Just the other day I delivered significant performance gains to a client by converting ~150 million UUIDv4 PKs to good old BIGINT. They were using a fairly recent version of MariaDB.
if they can live with MariaDB, OK, but I wouldn't choose that in the first place these days. Likely Postgres will also perform better in most scenarios.
UUIDv7 would have worked well, too, because fragmentation is the biggest problem here.
[1] https://gist.github.com/mikelehen/3596a30bd69384624c11
I'm tired of midwit arguments like "Tech X is N% faster than tech Y at performing operation Z. Since your system (sometimes) performs operation Z, it implies that Tech X is the only logical choice in all situations!"
It's an infuriatingly silly argument because operation Z may only represent about 10% of the total CPU usage of the whole system (averaged out)... So what is promoted as a 50% gain may in fact be a 5% gain when you consider it in the grand scheme of things... Negligible. If everyone was looking at this performance 'advantage' rationally; nobody would think it's worth sacrificing important security or operational properties.
I don't know what happened to our industry; we're supposed to be intelligent people but I see developers falling for these obvious deceptive arguments over and over.
I remember back in my day, one of the senior engineers was discussing upgrading a python system and stated openly that the new version of the engine was something like 40% slower than the old version but he didn't even have to explain himself why upgrading was still a good decision; everybody in the company knew he was only talking about the code execution speed and everybody knew that this was a small fraction of the total. Everyone knew the database queries took most of the time (partly because they were not fully optimized).
Not saying UUIDv7 was a bad choice for Postgres. I'm sure it's fine for a lot of situations but you don't have to start a cult preaching the gospel of The One True UUID to justify your favorite project's decisions.
I do find it kind of sly though how the community decided to make this UUIDv7 instead of creating a new standard for it.
The whole point of UUID was to leverage the properties of randomness to generate unique IDs without requiring coordination. UUIDv7 seems to take things in a philosophically different path. People chose UUID for scalability and simplicity (both of which you get as a result of doing away with the coordination overhead), not for raw performance...
That's the other thing which drives me nuts; people who don't understand the difference between performance and scalability. People foolishly equate scalability with parallelism or concurrency; whereas that's just one aspect of it; scalability is a much broader topic. It's the difference between a theoretical system which is fast given a certain artificially small input size and one which actually performs better as the input size grows.

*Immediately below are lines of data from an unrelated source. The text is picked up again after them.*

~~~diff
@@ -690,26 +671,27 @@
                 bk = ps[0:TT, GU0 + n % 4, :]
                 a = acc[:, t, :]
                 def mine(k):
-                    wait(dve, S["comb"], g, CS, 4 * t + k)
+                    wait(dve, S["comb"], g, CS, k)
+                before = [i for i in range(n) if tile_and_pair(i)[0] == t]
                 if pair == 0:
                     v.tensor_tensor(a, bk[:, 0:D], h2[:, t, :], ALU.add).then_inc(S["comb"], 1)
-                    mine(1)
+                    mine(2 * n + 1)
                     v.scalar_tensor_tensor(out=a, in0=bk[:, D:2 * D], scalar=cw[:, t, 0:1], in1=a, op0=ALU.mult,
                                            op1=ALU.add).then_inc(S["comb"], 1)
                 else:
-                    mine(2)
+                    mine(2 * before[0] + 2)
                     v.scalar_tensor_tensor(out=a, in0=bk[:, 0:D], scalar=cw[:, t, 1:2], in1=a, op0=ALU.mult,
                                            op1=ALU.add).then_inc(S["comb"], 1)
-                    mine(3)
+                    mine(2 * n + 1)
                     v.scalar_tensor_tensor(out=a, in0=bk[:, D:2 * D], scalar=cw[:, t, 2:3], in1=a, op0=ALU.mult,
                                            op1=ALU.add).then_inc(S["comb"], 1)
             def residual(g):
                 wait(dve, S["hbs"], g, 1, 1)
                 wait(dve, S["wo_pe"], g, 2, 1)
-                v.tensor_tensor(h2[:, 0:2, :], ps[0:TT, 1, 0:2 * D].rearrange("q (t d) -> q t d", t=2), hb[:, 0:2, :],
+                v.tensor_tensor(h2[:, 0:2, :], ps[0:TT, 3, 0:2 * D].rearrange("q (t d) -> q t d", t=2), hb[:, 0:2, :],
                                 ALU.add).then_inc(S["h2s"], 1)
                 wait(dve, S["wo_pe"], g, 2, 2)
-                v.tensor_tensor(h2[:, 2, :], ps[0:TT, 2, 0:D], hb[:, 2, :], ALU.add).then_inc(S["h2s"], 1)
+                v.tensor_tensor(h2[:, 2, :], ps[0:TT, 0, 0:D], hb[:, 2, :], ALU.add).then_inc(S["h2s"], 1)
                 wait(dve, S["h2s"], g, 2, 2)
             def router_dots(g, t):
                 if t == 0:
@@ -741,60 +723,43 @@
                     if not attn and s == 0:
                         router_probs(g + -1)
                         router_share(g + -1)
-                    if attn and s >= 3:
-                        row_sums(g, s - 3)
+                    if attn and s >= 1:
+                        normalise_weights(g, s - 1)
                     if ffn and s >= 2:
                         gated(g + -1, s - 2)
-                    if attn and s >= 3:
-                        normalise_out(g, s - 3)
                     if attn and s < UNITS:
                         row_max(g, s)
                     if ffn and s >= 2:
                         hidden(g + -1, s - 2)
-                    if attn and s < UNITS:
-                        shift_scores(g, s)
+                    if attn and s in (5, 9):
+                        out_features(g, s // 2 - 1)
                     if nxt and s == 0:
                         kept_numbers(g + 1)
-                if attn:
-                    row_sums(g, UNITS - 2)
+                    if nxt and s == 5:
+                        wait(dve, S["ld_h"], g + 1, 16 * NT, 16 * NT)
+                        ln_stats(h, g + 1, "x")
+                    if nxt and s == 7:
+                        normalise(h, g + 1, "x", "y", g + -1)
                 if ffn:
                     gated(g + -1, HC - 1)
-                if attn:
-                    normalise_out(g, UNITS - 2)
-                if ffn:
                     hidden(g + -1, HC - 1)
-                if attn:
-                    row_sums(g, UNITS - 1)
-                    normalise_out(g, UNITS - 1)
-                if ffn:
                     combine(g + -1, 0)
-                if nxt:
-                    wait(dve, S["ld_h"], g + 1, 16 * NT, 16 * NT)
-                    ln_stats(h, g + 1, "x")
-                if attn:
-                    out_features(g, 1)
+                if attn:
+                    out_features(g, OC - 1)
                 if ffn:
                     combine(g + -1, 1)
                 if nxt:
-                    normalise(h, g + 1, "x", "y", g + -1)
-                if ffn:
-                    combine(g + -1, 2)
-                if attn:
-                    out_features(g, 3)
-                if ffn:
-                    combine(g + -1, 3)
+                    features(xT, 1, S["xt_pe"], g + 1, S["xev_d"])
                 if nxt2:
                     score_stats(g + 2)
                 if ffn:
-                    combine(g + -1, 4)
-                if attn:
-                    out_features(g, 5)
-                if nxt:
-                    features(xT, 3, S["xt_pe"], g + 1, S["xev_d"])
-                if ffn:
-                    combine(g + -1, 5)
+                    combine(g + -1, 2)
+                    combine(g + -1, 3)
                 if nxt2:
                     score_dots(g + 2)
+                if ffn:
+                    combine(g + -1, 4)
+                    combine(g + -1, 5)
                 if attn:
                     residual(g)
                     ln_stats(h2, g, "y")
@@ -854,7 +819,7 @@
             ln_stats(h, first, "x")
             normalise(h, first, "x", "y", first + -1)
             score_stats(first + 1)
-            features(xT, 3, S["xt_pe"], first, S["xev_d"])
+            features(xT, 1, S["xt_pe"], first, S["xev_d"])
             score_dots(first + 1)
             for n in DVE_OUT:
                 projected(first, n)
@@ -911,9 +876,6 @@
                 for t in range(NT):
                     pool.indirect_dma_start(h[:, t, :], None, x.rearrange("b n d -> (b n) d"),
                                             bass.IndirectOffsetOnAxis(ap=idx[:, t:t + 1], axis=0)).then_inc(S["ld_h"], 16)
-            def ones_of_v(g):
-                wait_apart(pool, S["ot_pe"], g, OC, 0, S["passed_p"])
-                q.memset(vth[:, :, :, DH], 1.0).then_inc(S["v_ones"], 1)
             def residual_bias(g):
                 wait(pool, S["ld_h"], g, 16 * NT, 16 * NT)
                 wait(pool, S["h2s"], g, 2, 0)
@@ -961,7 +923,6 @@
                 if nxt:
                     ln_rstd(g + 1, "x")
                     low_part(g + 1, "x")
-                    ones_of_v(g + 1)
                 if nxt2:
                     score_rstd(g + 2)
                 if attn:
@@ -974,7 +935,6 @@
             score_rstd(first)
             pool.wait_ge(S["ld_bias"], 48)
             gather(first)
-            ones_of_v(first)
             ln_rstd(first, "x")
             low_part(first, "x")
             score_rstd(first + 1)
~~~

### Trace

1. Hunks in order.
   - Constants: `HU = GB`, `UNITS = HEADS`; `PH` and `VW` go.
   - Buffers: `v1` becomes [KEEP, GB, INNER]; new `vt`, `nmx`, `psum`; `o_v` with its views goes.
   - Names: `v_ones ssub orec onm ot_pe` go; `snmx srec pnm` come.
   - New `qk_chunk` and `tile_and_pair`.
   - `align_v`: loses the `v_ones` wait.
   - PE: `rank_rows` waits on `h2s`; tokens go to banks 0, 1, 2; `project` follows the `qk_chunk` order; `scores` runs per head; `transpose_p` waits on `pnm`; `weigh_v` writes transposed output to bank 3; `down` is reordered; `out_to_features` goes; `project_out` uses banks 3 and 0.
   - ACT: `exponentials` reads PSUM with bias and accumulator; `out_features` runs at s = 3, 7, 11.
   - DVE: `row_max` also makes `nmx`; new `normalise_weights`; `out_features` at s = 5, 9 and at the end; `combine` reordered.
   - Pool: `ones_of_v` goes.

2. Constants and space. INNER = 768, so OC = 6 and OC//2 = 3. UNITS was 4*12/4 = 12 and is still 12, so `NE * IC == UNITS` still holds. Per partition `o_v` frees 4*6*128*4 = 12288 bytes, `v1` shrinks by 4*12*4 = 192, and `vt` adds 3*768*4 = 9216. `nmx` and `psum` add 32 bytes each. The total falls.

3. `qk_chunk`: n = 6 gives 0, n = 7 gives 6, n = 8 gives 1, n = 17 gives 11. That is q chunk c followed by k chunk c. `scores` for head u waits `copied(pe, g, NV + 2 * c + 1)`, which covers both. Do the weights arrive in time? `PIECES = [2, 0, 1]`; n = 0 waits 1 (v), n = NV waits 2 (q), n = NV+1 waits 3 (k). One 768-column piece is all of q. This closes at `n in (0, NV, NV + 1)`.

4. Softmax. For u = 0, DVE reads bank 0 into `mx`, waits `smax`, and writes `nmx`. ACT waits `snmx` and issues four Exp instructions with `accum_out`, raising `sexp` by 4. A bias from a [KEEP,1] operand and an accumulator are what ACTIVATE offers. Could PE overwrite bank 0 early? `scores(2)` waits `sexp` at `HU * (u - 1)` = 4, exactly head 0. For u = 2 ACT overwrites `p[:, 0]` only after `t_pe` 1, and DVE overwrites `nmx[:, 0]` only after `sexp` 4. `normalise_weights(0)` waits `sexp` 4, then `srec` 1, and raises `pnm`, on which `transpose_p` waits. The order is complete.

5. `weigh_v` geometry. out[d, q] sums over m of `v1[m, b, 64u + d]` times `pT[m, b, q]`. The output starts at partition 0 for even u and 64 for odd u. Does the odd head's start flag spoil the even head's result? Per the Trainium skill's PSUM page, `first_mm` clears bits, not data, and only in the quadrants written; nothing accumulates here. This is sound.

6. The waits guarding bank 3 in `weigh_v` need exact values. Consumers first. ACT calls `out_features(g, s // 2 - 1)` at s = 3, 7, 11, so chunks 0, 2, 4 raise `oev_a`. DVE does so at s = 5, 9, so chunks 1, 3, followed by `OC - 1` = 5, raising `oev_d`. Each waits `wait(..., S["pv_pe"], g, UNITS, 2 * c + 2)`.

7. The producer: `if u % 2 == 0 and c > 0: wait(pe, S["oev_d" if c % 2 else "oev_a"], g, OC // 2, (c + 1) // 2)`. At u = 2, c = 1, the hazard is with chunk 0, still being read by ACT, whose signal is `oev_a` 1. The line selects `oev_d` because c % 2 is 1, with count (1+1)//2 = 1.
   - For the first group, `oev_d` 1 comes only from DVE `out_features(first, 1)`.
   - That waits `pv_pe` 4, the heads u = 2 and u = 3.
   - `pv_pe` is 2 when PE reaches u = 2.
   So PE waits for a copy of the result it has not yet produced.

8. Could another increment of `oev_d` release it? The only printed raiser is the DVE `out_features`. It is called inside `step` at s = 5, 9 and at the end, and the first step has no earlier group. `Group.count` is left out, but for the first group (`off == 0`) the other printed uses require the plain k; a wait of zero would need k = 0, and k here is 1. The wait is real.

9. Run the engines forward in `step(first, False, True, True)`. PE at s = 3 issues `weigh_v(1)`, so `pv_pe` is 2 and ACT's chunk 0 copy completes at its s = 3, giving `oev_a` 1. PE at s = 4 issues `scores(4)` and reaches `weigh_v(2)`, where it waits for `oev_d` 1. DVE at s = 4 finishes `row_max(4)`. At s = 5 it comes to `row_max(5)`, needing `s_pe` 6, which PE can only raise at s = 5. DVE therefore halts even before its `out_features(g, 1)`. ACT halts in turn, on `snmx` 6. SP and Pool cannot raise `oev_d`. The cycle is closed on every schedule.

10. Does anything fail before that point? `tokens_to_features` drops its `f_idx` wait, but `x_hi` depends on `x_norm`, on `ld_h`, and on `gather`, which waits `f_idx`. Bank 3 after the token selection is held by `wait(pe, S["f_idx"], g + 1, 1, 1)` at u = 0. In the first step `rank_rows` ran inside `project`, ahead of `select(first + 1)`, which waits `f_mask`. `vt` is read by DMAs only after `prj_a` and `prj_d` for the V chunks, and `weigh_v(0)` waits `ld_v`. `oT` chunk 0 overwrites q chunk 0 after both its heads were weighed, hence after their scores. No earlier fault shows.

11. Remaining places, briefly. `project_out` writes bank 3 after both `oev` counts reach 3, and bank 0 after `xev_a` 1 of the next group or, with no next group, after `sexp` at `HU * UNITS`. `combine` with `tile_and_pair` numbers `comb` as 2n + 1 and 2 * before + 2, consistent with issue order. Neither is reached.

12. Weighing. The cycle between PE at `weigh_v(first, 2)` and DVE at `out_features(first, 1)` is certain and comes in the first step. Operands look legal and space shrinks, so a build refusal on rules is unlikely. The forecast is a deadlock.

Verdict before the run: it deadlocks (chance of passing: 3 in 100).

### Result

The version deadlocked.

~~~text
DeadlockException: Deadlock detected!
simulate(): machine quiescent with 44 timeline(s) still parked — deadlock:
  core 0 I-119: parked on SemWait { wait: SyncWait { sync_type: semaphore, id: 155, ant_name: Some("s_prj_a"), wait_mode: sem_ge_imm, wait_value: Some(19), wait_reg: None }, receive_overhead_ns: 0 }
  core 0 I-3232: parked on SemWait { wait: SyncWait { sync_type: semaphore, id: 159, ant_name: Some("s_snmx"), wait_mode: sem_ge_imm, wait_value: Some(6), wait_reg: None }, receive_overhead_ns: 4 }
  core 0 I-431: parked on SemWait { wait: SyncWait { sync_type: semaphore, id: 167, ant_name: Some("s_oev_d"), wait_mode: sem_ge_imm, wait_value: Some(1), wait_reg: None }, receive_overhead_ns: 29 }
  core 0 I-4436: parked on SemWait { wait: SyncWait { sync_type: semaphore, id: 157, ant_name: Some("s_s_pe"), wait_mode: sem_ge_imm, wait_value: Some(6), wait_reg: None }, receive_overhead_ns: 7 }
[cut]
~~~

Lastly; no mention is made about the complex logic which has to take place behind the scenes to generate UUIDv7 IDs... People take it for granted that all computers have a clock which can produce accurate timestamps where all computers in the world are magically in-sync... UUIDv7 is not simple; it's very complicated. It has a lot of additional complexity and dependencies compared to UUIDv4. Just because that complexity is very well hidden from most developers, doesn't mean it's not there and that it's not a dependency... This may become especially obvious as we move to a world of robotics and embedded systems where cheap microchips may not have enough Flash memory to hold the code for the kinds of programs required to compute such elaborate IDs.